[Record extracts Boundary: Start]
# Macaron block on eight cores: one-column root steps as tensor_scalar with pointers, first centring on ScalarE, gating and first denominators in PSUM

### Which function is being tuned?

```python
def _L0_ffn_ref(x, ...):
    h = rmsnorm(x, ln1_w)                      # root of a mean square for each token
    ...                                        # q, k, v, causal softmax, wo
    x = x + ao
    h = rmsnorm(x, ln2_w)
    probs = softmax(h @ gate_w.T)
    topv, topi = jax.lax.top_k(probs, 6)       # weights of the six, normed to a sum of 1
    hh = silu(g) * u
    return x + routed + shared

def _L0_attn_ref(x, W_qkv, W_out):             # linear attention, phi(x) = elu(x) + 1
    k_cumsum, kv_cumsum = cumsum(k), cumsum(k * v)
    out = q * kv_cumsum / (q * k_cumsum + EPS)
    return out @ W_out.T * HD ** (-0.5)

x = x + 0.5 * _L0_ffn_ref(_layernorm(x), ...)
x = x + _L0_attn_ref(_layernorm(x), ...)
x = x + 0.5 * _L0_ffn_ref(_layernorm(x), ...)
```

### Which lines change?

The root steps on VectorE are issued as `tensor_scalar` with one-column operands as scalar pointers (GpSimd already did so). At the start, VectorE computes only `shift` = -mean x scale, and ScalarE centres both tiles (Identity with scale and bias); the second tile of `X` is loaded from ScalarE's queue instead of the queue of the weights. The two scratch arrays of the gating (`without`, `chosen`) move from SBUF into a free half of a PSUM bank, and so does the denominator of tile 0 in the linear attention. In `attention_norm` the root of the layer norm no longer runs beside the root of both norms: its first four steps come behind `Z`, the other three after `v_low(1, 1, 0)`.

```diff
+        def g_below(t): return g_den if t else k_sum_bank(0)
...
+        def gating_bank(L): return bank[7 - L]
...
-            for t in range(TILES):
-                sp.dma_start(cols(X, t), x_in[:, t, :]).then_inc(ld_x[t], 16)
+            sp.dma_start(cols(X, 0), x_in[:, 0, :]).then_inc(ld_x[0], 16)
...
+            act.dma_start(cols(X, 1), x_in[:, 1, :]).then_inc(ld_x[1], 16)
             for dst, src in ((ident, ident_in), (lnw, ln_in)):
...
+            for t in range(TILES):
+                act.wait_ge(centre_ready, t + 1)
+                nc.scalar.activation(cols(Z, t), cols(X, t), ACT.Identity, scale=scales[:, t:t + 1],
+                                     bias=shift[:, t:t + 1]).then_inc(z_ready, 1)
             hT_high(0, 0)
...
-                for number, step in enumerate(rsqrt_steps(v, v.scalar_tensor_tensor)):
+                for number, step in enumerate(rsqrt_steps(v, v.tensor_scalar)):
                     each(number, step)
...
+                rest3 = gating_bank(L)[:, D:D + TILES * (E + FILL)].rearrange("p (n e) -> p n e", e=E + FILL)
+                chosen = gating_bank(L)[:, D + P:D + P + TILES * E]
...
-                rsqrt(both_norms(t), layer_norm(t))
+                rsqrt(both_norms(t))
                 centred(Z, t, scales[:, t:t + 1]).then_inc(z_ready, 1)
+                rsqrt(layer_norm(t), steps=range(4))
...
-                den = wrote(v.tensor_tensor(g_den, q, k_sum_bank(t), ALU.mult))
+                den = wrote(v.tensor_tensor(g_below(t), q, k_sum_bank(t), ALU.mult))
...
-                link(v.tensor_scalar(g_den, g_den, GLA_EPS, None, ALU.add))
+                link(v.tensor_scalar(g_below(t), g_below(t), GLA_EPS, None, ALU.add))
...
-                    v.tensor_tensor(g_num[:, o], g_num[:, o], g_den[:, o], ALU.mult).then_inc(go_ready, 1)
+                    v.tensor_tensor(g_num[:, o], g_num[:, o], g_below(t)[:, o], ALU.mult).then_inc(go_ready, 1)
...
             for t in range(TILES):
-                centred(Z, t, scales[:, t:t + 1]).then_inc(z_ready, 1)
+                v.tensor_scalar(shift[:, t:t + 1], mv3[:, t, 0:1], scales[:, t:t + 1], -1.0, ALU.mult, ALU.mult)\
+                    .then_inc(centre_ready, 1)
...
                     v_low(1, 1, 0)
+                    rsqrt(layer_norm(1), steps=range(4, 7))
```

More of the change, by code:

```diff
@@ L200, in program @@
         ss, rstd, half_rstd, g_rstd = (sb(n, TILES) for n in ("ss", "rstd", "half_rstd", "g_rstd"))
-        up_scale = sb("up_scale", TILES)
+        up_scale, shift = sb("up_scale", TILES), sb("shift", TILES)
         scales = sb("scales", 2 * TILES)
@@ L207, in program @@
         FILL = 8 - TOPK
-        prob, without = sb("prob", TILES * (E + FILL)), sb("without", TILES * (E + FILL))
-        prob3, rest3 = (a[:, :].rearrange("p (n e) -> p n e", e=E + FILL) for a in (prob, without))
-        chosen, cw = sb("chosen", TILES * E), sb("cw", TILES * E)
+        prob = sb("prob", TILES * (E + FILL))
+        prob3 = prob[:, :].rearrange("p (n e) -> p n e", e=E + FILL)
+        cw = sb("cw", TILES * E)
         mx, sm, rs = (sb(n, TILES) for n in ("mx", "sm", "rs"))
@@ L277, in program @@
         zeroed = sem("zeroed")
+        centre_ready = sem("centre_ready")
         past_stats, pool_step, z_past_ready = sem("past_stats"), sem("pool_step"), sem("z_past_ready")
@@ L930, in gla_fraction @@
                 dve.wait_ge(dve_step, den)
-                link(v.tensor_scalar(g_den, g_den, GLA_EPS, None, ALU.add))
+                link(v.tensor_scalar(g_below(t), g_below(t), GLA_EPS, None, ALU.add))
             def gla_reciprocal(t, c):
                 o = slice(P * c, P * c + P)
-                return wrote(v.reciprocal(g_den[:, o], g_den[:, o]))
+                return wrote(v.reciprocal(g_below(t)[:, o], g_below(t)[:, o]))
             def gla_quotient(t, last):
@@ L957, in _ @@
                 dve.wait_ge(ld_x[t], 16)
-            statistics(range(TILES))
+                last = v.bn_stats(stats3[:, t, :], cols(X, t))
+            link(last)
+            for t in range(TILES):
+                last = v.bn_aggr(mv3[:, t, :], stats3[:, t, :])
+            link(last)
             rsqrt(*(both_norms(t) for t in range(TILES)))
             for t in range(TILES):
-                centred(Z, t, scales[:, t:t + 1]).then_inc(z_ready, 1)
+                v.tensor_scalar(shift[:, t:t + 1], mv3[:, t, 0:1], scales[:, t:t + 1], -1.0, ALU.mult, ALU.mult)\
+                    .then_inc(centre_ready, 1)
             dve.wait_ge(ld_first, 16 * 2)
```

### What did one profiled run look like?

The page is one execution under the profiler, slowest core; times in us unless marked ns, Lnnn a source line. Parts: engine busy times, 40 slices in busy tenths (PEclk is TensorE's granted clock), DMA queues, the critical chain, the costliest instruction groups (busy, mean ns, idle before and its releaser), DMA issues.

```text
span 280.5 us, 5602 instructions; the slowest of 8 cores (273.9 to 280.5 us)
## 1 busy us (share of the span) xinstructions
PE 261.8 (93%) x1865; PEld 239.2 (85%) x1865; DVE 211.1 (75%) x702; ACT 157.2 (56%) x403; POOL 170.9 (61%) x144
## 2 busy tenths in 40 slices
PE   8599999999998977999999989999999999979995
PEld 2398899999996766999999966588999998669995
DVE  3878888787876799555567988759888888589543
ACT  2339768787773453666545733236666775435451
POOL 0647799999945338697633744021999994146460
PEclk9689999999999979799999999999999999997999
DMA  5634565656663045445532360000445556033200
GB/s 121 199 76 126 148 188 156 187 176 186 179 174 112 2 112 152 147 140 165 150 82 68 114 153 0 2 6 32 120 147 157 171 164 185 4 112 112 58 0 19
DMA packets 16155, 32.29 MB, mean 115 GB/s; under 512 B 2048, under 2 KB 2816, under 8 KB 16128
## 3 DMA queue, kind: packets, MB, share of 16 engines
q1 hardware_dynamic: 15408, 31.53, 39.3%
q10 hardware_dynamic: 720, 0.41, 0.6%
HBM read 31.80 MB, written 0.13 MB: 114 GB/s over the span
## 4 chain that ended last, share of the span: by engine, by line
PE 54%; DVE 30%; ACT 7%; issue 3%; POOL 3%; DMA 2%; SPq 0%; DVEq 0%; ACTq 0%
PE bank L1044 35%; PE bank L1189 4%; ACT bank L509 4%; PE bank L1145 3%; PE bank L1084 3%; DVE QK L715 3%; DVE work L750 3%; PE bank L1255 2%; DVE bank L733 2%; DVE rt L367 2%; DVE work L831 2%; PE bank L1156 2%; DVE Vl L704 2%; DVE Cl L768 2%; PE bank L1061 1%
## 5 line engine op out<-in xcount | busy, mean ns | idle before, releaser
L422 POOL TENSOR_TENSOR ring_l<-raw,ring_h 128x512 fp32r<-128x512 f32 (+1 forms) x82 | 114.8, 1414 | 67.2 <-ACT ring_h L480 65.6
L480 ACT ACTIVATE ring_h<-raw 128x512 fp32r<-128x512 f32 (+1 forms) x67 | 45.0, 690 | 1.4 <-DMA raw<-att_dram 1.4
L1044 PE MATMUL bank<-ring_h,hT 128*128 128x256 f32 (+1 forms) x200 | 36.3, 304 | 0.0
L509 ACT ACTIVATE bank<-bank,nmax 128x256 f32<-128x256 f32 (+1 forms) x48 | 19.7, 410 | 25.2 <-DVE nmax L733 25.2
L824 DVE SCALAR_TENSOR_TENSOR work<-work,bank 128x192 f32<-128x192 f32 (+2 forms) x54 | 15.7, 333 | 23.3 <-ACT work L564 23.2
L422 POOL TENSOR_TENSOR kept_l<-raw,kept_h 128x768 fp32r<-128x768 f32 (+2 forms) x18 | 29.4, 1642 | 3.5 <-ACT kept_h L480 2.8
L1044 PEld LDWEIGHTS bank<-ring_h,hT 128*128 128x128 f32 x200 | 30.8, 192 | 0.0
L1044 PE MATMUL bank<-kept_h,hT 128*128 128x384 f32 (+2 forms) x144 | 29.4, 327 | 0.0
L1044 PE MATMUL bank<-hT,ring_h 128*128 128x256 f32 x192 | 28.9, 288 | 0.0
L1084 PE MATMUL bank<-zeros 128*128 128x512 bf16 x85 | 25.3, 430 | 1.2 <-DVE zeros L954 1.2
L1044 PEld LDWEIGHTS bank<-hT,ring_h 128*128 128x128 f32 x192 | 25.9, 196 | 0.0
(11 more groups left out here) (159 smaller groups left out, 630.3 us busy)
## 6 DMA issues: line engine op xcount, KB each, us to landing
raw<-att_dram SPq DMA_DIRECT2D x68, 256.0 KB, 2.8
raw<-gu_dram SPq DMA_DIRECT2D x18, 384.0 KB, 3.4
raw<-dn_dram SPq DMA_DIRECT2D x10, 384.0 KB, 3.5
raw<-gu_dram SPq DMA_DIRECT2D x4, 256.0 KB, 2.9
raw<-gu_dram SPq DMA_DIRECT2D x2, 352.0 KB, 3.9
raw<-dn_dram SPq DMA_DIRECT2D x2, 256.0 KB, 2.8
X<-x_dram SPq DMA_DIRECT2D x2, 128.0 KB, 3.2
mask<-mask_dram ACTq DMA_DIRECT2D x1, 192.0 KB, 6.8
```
[Record extracts Boundary: End]
*Task description:*
Look for the word "last" in the data, then return every line that contains it.

*Answer to the problem:*
             def gla_quotient(t, last):
+                last = v.bn_stats(stats3[:, t, :], cols(X, t))
+            link(last)
+                last = v.bn_aggr(mv3[:, t, :], stats3[:, t, :])
+            link(last)
## 4 chain that ended last, share of the span: by engine, by line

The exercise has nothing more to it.